Много ещё недоверия и постыдных намеков читал он в этих прикровенных дружеских взглядах. Они мало смущали его. Он ещё настойчивей, разводя руками и улыбаясь, пространно просил, всё ещё надеясь всех убедить да и помня о том хорошо, что сам подал многим повод думать о нем как о человеке самолюбивом, хотя бы лирическими порывами, вставленными не без щедрости в первую часть, которая была бы слишком уж мрачной без них, если бы от них отказаться:
– Не соблазняйтесь счастливым каким-нибудь выражением, хотя бы на первый взгляд это выражение показалось достаточным, чтобы выкупить кое-какую погрешность. Не читайте без карандаша и бумажки и тут же на маленьких лоскутках пишите свои замечания. Потом, по прочтении каждой главы, напишите два-три замечания обо всей главе вообще. Потом о взаимном отношении всех глав между собой. Потом уж, когда книга прочтется, обо всей книге в её полноте. Все замечания, и общие и частные, соберите вместе, запечатайте в пакет и отправьте ко мне. Внутренней застенчивостью или боязнью в чем-нибудь оскорбить авторское мое самолюбие не останавливайтесь. Даже напротив того, атакуйте самые чувствительные нервы его. Это мне слишком нужно, поверьте.

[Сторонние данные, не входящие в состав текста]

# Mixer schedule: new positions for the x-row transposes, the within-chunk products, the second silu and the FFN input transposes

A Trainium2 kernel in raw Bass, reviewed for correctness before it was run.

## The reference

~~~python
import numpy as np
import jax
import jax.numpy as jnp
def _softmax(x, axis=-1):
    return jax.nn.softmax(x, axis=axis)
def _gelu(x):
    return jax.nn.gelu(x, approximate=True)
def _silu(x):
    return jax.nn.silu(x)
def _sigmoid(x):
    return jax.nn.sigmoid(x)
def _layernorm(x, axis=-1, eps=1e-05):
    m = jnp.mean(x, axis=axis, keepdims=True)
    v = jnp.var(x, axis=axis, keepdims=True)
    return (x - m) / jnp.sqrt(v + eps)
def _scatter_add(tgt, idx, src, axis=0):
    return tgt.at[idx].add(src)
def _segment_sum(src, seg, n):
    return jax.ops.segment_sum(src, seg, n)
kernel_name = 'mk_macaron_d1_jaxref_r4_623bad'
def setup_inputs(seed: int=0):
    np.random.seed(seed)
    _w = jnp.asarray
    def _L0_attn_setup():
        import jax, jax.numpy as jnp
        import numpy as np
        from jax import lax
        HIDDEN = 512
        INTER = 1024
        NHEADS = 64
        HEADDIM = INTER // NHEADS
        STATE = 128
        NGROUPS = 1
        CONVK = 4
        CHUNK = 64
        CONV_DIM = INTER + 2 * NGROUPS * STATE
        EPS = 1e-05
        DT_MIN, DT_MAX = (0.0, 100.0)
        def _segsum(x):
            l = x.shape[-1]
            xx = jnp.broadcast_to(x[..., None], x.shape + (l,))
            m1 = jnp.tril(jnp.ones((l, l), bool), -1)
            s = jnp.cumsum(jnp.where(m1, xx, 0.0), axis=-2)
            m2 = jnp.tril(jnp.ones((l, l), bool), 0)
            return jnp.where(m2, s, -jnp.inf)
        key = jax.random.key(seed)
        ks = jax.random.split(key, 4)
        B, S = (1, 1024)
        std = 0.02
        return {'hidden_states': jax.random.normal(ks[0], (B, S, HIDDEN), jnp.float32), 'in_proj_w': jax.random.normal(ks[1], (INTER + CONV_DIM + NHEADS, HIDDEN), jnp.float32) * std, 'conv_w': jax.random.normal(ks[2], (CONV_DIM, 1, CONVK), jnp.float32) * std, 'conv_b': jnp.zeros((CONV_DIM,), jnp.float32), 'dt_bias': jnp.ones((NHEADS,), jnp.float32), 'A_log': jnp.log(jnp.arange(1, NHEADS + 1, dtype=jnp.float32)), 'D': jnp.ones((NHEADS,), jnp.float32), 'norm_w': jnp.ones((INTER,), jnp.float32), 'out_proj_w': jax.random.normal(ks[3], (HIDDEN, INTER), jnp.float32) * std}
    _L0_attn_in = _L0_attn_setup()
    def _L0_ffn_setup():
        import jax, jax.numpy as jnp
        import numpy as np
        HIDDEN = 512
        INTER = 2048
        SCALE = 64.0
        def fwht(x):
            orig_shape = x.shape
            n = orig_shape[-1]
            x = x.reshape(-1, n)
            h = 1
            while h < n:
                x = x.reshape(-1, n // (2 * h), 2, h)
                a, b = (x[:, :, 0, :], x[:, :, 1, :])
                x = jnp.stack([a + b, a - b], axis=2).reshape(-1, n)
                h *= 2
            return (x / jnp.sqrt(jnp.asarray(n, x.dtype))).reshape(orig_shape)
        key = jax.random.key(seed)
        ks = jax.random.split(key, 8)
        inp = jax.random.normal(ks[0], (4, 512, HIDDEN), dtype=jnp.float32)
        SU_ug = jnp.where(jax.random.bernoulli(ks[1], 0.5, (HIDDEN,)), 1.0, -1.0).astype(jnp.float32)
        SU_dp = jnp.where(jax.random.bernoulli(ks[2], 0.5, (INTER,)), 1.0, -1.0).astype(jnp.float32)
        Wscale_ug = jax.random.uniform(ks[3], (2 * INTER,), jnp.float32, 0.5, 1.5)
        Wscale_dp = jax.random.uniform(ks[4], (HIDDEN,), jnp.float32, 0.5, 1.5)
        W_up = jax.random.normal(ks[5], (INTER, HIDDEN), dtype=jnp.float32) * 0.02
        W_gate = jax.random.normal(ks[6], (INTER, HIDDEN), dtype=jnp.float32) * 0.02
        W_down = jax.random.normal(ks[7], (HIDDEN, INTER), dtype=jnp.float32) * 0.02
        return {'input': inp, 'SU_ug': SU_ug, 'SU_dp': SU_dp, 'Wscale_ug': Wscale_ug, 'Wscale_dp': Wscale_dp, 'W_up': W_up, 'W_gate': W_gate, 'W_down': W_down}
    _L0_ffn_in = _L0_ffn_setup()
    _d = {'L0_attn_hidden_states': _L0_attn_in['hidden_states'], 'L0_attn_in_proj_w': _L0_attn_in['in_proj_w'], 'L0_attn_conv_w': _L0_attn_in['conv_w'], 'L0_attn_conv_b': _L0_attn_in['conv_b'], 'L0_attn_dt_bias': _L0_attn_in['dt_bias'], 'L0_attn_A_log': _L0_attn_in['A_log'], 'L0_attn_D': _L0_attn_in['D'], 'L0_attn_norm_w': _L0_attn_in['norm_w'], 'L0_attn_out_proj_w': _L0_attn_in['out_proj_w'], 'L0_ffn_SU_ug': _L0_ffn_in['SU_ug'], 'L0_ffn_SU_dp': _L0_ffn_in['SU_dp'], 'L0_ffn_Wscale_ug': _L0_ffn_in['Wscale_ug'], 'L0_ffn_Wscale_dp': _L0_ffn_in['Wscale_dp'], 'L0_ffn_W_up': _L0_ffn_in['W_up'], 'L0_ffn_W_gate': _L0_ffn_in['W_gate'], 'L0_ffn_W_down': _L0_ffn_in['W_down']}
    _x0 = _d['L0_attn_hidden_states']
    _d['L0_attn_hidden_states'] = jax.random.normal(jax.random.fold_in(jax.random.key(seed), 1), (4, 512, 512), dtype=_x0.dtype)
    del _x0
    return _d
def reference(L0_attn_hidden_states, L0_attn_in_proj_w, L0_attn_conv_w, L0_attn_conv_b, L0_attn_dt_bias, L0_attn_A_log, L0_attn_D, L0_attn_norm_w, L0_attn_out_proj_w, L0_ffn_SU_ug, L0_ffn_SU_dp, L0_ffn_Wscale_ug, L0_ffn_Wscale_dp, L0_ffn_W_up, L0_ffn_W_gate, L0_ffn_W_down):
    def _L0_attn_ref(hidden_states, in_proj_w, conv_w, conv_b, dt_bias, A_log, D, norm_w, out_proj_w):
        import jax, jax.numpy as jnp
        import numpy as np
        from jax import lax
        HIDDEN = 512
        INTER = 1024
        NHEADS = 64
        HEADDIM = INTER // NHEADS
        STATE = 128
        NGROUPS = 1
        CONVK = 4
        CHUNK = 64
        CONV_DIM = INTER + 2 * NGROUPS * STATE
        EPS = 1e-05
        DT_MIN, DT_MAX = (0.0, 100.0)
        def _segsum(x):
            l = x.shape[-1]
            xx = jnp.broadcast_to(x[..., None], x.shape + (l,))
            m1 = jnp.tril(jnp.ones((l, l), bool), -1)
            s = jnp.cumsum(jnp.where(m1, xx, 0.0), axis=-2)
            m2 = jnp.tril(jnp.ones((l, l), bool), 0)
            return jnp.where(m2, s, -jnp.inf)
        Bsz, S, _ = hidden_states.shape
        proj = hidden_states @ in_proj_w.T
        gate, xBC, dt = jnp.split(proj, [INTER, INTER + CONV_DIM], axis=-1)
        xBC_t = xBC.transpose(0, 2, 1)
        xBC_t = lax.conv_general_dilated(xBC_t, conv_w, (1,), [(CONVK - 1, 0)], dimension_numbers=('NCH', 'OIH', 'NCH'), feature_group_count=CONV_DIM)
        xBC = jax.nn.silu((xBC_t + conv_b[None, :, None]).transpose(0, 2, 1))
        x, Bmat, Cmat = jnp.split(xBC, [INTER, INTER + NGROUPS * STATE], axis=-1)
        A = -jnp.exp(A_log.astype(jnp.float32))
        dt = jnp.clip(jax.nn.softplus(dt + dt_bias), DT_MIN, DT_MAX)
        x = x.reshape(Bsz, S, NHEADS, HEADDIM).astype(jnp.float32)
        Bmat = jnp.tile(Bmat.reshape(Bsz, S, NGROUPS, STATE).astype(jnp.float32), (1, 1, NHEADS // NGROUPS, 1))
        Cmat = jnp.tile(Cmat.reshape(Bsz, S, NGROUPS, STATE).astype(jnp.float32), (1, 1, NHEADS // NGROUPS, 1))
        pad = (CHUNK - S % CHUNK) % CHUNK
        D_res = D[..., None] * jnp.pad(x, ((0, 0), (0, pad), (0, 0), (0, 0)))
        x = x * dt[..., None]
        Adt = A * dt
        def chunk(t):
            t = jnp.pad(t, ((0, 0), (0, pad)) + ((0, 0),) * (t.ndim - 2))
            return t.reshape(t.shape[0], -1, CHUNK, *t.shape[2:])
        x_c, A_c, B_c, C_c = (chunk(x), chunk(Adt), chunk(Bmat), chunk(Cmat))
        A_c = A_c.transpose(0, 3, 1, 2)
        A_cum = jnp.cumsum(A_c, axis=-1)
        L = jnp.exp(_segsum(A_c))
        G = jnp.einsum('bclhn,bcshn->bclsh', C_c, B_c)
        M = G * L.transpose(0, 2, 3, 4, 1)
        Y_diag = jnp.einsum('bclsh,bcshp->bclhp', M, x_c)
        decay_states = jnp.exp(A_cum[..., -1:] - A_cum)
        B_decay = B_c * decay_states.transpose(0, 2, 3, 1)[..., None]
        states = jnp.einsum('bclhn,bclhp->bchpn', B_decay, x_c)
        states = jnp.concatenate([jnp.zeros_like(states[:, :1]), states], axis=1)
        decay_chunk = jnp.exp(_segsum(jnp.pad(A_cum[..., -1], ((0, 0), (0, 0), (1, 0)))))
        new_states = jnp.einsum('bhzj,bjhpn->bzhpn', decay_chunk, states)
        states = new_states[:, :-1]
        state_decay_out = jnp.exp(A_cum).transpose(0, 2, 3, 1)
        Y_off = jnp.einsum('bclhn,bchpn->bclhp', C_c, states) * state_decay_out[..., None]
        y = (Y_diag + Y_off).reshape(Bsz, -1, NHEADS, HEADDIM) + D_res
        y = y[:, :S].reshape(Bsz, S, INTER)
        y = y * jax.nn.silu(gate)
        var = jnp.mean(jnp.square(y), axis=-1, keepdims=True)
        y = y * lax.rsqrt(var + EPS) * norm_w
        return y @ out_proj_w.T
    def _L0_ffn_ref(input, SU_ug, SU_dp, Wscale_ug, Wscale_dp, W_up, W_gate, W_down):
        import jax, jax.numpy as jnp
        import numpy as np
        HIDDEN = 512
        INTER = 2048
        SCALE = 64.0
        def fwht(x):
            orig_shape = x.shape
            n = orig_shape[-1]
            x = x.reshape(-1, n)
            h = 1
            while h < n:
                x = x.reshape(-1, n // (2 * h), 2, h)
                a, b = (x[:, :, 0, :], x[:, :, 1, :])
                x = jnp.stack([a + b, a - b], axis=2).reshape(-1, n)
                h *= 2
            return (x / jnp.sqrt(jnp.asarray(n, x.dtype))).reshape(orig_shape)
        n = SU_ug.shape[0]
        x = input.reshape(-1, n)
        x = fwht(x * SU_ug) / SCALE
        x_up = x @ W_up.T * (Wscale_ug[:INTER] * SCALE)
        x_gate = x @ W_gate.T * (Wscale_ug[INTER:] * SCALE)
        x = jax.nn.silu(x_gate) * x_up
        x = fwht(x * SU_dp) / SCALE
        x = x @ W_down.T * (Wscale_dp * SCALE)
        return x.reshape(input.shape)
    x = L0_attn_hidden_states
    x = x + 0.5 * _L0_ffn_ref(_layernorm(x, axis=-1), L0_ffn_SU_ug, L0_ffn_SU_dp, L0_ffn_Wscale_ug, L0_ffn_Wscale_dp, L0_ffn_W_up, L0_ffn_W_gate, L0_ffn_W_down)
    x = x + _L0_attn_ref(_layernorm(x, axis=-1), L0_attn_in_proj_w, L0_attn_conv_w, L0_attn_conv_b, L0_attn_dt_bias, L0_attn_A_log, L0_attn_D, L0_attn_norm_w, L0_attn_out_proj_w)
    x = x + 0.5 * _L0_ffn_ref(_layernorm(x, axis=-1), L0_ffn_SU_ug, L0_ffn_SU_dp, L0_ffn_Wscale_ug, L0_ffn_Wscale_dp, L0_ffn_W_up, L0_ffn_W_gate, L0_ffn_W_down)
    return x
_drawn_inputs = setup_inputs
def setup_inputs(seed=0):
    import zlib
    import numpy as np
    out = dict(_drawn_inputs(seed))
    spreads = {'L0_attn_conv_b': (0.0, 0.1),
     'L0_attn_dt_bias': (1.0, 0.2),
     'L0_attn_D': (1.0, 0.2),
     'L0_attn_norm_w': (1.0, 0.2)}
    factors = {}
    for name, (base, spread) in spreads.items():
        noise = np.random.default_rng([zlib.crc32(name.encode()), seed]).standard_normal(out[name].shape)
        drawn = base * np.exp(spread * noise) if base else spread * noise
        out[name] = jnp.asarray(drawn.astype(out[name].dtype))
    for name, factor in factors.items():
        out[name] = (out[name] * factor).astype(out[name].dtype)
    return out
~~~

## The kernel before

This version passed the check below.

Натурально, ему тотчас обещали присылать замечания, которых он так пристально просит. Только поглядывали на него с укоризной, как бы безмолвно ему говоря, что уж это он слишком занесся и хватил через край, что авторское-то самолюбие у него слишком чувствительно и слишком даже огромно, что бы он тут ни пел, известно же всем.
Он опять не смущался. Он вновь и вновь повторял свою мысль с вариациями, надеясь на то, что его просьба будет исполнена хотя бы отчасти, радуясь про себя, что его московским друзьям поневоле придется поотстать от потока речей о справедливости и добре и понемногу, шажок за шажком, хотя бы и в малом, приняться за доброе дело, бескорыстно помогая ему в его исполинском труде.
А ещё тайно рассчитывал он, что поэма прочтется не на скаку, подобно тому, как читаются романы Александра Дюма, а с возможным вниманием, с остановками да с раздумьями, о себе, о нашей чуши и дичи, о нашей Руси, как только и должно читать, то есть не без пользы и для того, кто читает. Вот именно это и была для него первейшая и самая важная цель.
Немногим же, способным этим внимательным чтением и подробными замечаниями принести большую пользу и себе и ему, он говорил пооткровенней и попрямей:
– Мои творения тем отличаются от других, что в них все могут быть судьи, все читатели от одного до другого, потому что мои предметы взяты прямо из жизни, которая обращается вокруг каждого, куда ни взгляни. Многие мнения я знаю вперед. Я вперед знаю, что скажут обо мне печатно в таком-то и в таком-то журнале, однако мнения людей глубоко практических, знающих жизнь, имеющих много опытов и много ума, обративших ум и опыты в пользу себе и другим, для меня подороже книжных теорий, которые знаемы мной наизусть.